Chaque passant était confronté au choix de comportement que connaissent bien les usagers des transports en commun dans cette situation : je m'arrête pour écouter ? je hâte le pas avec un mélange d'irritation et de culpabilité, conscient de ma pingrerie, mais contrarié que l'on m'impose une distraction que je ne recherche pas ? je jette une pièce, juste pour la politesse ? si il est mauvais, je remets la pièce dans ma poche ? et si il est bon ? mon emploi du temps m'autorise-t-il une pause au nom de l'émotion artistique ? après tout pourquoi pas ?
Mais ce matin-là, les réponses à toutes ces interrogations personnelles banales et presque quotidiennes, sont biaisées. Personne ne le sait encore, mais le violoniste adossé au mur d'un recoin de l'immense hall, à la sortie des escalators, est l'un des meilleurs musiciens au monde, interprétant des morceaux renommés pour leur grande beauté, sur un instrument d'une valeur inestimable, un Stradivarius. Il s'agit d'une mise en scène imaginée par le Washington Post, pour mesurer en situation réelle, l'impact d'un environnement ordinaire et peu adapté, sur notre sensibilité au Beau.

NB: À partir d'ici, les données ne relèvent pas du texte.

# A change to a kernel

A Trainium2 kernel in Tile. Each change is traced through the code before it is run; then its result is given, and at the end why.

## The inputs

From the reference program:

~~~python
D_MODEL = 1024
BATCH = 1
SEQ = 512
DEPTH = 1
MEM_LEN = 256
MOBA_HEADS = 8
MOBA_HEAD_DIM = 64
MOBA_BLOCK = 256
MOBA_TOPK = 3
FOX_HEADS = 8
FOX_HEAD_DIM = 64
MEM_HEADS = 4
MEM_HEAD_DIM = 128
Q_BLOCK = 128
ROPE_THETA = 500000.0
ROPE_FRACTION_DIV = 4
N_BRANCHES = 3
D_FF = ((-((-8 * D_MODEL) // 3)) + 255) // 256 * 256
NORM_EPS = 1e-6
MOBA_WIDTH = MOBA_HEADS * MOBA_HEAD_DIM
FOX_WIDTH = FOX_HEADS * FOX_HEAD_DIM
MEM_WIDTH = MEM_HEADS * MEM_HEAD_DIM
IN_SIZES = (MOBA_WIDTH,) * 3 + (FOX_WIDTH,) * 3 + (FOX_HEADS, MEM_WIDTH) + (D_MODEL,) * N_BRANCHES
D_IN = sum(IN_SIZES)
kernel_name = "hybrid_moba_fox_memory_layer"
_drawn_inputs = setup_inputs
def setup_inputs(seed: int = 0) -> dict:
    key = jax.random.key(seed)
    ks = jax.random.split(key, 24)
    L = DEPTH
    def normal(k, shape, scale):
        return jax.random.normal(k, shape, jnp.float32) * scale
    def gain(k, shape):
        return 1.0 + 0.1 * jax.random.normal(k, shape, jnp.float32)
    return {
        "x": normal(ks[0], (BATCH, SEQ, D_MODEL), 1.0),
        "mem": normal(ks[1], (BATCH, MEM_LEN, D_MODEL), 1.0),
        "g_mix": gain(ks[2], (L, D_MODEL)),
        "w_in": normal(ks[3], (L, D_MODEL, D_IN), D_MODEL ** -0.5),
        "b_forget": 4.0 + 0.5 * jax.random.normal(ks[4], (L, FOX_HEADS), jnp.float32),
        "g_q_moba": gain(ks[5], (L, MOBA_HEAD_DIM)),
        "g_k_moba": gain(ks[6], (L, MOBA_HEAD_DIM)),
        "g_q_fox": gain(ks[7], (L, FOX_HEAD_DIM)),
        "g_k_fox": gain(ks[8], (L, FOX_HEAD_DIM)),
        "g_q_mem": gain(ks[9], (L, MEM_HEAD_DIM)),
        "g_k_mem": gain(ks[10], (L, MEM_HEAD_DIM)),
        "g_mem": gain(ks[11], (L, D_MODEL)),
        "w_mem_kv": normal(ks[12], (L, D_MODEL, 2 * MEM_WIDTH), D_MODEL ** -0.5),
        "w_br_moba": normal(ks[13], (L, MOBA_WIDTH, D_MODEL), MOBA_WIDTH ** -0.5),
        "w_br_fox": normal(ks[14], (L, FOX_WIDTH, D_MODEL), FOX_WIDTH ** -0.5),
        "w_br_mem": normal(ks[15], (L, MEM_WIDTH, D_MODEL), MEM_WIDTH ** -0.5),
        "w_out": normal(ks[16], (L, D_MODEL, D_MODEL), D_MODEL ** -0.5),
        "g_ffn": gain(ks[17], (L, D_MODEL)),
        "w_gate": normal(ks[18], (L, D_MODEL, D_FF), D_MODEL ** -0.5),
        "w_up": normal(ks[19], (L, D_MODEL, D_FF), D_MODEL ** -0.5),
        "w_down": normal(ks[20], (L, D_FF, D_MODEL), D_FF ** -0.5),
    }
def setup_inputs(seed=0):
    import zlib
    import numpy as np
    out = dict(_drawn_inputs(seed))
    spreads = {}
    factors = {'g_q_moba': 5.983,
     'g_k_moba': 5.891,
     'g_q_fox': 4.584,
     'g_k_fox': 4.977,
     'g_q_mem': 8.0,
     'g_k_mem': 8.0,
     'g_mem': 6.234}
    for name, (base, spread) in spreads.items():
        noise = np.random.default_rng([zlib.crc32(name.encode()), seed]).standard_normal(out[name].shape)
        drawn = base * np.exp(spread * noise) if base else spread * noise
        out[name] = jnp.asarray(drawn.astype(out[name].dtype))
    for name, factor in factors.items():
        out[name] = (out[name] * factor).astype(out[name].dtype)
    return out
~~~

Le musicien n'a pas interprété des thèmes populaires et archi connus. Il a joué des chef d'œuvres classiques qui ont traversé les siècles pour leur pur éclat, des musiques faites pour résonner dans les nefs des cathédrales et les salles de concert symphonique. L'acoustique était étonnamment favorable. L'architecture utilitaire de la galerie, servant de passage entre le métro et l'extérieur, s'appropriait le son et le renvoyait, ample et brillant, sans aucune perte d'harmonies. On dit que le violon est un instrument extrêmement proche de la voix humaine. Sous l'archet de cet immense musicien, l'instrument sanglotait, riait et chantait, lyrique. Il se faisant à volonté charmeur, irritable, joueur, tragique, solennel, généreux.